Our Scalability project has reached success! We have eclipsed our goal of doing 50,000 registrations in 10 minutes – completing the task in only 7 minutes. This means RunSignUp is simply the most scalable registration system in the world – able to meet the needs of the largest races. And combined with our robust Participant Management features for bib exchange, event transfers and automated refunds and wait lists, RunSignUp is now simply the best registration and results system available, eclipsing old systems like Active.com.
Our project was inspired by the Broad Street race in Philadelphia this past spring where we faced frustrations in trying to register ourselves for the race (on a different registration system). Users were subjected to timeouts, no response and uncertainty as the system took over 5 hours to process 30,000 registrations.
During this year, we have methodically improved performance and implemented mechanisms that give us very robust capabilities. This has yielded benefits for every race since we are now twice as fast as Active.com, and the stability and availability of our service has been improved to be industry leading.

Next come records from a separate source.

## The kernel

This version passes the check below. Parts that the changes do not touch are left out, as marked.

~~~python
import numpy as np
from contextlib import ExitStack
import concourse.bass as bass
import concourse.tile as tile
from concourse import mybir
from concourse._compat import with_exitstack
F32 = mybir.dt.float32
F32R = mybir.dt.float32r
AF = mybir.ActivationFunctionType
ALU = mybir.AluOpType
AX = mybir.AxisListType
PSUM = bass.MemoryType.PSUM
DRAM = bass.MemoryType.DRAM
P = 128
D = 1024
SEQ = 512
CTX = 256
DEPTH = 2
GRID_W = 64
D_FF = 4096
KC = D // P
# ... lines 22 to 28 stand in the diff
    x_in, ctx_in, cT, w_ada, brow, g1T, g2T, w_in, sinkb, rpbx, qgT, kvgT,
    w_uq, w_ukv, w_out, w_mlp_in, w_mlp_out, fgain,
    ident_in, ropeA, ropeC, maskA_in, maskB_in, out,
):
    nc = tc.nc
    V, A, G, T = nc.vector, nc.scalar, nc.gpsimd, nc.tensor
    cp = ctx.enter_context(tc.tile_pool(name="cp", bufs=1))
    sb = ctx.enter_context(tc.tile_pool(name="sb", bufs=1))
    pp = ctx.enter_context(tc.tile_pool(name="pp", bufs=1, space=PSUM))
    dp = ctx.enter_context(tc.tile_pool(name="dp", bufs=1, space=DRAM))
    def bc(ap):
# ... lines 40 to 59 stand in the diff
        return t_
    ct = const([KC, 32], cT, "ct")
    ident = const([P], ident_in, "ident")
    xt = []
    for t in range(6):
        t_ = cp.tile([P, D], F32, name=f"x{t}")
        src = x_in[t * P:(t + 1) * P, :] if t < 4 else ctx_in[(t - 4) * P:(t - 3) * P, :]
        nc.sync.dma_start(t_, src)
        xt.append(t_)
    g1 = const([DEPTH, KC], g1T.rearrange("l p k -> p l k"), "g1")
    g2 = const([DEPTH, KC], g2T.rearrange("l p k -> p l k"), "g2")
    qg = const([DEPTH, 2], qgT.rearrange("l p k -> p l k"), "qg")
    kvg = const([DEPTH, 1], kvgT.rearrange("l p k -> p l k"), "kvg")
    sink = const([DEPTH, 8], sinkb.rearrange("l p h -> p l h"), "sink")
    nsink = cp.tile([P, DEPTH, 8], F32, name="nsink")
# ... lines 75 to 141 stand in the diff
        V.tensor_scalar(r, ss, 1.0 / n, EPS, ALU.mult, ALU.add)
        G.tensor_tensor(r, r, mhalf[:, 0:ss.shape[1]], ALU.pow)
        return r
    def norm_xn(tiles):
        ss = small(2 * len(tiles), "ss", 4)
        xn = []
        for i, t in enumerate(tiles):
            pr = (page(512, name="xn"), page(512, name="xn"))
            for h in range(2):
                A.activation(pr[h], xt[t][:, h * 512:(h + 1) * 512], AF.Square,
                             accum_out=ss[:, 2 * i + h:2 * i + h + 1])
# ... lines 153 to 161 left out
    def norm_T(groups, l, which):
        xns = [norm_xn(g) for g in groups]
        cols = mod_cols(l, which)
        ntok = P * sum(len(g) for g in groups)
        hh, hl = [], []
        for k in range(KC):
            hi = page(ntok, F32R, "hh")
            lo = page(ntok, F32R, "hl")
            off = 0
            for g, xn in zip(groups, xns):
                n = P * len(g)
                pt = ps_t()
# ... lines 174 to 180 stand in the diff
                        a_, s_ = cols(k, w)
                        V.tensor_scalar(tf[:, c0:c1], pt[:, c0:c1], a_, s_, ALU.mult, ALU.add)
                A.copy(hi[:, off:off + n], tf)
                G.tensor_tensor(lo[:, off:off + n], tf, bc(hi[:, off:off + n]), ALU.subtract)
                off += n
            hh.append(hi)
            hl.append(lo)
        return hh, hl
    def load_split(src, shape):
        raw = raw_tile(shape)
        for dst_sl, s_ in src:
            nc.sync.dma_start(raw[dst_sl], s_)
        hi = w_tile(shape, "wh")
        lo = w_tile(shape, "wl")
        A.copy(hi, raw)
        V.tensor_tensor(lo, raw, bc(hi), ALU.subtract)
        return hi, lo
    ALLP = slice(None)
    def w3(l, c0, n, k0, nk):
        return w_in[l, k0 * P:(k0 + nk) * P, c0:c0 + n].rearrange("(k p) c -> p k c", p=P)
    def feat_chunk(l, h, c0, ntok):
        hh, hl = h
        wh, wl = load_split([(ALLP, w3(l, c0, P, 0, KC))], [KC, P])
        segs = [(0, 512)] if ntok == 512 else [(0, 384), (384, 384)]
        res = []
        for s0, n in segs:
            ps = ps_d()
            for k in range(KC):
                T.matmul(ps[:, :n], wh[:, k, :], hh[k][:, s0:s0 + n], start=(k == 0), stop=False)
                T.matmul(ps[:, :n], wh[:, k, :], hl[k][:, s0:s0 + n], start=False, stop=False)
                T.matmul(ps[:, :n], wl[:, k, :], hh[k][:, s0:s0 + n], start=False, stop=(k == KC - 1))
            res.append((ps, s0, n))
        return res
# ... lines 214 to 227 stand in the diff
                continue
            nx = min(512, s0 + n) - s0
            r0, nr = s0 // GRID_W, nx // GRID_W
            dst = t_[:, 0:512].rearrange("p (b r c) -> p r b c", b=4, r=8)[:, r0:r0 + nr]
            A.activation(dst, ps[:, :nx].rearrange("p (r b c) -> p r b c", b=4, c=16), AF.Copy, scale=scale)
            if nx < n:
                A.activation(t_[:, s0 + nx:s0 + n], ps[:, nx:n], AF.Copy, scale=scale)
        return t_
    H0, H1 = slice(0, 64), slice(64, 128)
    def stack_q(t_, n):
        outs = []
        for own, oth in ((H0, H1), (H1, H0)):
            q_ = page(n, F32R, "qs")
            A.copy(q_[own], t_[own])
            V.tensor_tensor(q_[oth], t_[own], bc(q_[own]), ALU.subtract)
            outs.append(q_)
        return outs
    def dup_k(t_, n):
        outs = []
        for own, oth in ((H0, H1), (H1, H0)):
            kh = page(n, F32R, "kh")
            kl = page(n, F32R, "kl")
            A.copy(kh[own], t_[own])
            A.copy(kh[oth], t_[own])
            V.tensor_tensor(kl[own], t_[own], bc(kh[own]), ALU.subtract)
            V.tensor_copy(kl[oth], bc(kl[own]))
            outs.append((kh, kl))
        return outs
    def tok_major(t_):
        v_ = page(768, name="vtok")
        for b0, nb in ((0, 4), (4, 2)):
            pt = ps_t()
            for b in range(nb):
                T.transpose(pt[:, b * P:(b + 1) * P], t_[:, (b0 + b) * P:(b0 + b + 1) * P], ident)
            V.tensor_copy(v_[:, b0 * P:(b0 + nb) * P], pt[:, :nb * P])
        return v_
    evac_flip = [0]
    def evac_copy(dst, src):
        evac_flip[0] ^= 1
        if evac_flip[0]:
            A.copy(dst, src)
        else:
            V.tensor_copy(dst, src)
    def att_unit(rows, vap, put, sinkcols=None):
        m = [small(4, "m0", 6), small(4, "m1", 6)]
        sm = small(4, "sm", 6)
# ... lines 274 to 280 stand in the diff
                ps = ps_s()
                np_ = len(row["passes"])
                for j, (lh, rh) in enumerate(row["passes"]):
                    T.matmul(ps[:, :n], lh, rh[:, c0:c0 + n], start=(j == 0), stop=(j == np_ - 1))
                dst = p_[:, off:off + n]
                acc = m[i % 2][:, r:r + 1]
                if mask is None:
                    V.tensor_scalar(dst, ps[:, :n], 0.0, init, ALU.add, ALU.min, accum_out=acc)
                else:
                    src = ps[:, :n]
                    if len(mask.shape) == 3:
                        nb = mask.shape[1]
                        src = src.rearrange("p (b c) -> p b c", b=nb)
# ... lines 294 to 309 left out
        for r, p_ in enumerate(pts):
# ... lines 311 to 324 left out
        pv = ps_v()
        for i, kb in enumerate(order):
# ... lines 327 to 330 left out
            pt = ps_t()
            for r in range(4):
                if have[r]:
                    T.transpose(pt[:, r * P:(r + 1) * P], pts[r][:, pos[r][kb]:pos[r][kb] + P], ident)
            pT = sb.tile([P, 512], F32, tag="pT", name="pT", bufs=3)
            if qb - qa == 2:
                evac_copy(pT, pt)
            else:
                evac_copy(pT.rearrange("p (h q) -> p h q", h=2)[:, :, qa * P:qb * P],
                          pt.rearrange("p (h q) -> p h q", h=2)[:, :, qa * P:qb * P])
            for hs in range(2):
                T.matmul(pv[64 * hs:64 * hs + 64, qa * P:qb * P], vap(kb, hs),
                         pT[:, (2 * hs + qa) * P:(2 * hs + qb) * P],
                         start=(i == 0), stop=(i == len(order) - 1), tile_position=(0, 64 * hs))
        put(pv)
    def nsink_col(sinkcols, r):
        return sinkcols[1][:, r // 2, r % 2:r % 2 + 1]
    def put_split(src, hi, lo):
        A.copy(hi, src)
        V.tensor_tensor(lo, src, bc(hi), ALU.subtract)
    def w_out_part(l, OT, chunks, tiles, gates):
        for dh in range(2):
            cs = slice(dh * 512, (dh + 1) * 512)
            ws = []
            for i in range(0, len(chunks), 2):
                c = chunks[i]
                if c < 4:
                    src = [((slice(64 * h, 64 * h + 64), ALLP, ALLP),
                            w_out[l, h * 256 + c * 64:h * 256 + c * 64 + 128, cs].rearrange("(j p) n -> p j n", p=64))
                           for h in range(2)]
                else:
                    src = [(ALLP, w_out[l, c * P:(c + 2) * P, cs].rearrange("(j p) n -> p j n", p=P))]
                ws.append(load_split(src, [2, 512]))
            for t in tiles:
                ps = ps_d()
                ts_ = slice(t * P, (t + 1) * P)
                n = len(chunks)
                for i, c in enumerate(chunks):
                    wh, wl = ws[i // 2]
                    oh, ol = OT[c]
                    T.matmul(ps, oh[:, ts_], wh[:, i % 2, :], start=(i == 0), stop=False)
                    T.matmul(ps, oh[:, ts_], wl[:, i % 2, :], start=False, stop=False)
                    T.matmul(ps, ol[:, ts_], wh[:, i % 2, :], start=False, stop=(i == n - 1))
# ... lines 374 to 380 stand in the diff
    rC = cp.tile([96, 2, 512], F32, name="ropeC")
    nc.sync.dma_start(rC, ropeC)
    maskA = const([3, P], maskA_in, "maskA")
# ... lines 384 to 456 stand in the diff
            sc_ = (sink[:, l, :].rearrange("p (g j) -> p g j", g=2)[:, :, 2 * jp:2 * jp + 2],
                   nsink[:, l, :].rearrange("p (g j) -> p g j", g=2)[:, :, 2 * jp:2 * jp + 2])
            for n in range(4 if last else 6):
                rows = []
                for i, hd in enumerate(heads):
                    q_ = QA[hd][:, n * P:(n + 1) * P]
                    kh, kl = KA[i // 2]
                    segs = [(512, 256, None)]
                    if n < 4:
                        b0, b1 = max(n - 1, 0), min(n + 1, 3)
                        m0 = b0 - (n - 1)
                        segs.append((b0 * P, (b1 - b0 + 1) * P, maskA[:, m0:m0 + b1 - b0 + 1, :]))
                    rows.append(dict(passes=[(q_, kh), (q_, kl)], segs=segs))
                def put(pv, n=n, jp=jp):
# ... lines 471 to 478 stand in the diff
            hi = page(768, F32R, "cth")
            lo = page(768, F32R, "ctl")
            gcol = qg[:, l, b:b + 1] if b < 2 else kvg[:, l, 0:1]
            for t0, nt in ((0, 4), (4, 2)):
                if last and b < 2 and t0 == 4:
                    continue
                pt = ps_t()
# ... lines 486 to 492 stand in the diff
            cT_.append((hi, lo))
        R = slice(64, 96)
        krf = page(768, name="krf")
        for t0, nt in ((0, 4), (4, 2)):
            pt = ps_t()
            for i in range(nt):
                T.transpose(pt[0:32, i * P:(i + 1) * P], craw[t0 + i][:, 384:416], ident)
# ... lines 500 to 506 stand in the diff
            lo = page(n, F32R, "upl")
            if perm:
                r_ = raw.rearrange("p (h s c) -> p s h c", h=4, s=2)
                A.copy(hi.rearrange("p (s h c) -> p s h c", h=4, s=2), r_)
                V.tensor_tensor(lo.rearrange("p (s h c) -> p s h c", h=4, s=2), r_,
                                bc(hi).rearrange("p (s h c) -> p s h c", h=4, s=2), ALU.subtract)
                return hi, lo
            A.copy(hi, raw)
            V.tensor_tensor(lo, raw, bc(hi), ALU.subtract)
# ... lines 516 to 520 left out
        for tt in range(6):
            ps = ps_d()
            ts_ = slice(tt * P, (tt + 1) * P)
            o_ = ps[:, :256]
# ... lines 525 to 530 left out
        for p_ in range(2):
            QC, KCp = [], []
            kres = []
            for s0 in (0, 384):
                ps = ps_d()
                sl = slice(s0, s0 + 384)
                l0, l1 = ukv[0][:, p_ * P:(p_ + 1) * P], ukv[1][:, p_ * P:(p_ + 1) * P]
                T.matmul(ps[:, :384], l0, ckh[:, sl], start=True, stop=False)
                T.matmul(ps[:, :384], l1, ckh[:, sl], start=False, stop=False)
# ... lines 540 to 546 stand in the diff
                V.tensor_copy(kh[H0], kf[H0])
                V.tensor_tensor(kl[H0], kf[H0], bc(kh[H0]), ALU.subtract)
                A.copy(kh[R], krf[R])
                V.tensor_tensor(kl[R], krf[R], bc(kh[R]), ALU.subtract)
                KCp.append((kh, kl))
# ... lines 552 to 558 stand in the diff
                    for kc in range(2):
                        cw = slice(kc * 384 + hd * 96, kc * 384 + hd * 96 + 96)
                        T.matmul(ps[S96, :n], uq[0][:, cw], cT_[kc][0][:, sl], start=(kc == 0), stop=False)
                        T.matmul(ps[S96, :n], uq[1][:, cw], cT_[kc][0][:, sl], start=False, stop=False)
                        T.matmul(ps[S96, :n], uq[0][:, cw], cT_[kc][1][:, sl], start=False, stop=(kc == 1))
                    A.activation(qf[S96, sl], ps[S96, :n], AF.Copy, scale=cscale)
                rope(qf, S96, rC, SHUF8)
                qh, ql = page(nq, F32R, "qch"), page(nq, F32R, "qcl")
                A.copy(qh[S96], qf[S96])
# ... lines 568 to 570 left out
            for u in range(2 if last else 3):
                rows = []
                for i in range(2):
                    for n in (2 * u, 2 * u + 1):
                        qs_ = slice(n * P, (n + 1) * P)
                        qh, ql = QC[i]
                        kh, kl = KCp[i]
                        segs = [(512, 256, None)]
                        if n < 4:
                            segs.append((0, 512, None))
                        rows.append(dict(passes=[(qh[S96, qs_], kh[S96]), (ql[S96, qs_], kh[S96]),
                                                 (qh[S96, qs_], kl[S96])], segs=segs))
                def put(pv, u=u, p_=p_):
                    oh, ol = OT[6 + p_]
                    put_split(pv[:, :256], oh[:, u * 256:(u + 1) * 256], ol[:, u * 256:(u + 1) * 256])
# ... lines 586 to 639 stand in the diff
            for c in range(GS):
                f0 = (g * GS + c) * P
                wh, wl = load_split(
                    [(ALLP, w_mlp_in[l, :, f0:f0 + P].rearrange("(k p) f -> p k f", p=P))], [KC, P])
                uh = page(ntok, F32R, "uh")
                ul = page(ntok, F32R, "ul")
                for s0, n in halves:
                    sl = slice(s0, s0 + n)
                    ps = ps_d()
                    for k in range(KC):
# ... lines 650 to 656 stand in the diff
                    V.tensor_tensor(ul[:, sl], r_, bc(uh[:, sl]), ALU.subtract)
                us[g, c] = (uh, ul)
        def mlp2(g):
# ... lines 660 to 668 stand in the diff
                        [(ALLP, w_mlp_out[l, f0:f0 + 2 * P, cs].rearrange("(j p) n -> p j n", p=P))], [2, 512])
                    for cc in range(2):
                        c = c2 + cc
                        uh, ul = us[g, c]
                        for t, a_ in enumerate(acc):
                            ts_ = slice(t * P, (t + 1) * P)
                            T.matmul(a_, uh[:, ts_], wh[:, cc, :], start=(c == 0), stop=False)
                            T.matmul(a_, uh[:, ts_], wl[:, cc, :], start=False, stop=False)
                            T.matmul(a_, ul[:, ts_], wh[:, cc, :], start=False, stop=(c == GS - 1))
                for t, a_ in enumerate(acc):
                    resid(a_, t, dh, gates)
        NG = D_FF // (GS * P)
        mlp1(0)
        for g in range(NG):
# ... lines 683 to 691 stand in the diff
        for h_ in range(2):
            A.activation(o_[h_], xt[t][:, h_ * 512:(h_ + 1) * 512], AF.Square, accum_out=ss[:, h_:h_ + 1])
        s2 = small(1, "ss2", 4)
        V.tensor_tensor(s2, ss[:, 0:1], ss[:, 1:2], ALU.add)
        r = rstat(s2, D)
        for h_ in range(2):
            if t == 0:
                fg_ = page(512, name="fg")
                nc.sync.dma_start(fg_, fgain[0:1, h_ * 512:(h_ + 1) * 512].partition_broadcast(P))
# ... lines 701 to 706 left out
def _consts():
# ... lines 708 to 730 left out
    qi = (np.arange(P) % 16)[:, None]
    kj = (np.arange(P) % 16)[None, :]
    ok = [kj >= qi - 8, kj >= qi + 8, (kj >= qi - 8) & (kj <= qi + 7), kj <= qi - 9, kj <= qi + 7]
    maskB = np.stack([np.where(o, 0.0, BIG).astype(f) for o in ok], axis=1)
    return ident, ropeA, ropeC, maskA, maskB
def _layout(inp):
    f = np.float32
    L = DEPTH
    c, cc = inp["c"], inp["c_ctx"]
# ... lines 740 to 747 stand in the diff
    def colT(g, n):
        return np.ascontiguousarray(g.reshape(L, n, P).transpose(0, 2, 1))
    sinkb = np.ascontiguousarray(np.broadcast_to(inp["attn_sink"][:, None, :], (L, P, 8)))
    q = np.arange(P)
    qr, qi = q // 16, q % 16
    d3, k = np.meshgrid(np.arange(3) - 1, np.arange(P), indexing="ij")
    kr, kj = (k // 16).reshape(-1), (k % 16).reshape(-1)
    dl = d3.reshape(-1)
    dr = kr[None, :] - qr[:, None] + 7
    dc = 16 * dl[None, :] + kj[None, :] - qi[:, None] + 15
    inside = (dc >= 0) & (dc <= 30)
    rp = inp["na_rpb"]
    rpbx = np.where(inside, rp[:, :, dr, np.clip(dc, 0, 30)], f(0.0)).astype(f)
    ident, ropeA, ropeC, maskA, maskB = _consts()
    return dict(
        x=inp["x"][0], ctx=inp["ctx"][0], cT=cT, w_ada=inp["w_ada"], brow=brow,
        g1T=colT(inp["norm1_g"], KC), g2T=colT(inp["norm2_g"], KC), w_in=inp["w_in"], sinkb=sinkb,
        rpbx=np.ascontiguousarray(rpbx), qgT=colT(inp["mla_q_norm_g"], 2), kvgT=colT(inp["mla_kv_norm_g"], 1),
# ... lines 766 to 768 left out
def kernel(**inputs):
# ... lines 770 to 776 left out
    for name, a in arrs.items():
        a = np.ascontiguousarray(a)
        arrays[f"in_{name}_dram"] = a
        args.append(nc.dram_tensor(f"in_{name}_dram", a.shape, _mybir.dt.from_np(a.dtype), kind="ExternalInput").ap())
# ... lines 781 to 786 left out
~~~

Here are the gory details:
We tested a user going thru a multiple step process that included most of our features to simulate a “worst case” scenario:
- Race Information Page
- SignUp Page
- User Information & Event Selection Page
- Team joining Page
- Giveaway selection Page
- Donation Page
- Store Page
- Payment Information Page
- Confirmation Page
To accomplish this test, we had to build a test suite that emulated a browser. The test suite includes a scripting component that let’s us mimic what a user would type in and see what the resulting page is. The test suite allows us to set the number of browsers to be emulated, the number of servers to be used to run the browsers, a variable wait time to emulate the time it takes a user to type in information on a page (we set this to be 15-60 seconds, which was done randomly for each user). The test also collected all of the information on each of these 450,000 page submits and replies checking for errors and calculating response time. The test servers all fed their information back to a central server which collated the information into a summary form that includes the graphs on this blog page.
We run on the Amazon Cloud, which makes it easy and low cost to add and deploy servers. We did a number of configurations, but most of our tests were run with the following number of servers and sizes:
- 20 m3.2xlarge instances, each emulating 2,500 runners.
- 4 h1.4xlarge Load Balancers running NGINX.
- 250 m1.large Apache Webservers.
- 1 m1.large RDS Server running MySQL with multi-zone auto-failover
- 2 m1.large RDS Read-Replicas running MySQL
- 4 c1.medium memcached servers for session cache
- 4 c1.medium memcached servers for data cache
This was distributed across two Amazon Availability Zones to help maximize availability in the event of an Amazon data center going down. We were also able to achieve similar results with 42 Webservers on the m3.2xlarge servers sized at 26 EC2 units with 30 GB of memory each.
We used other Amazon services as part of this that were critical:
- Amazon SQS – This queueing system was the key to eliminating the database bottleneck – allowing us to share connections to the database and have an ordering flow thru the system.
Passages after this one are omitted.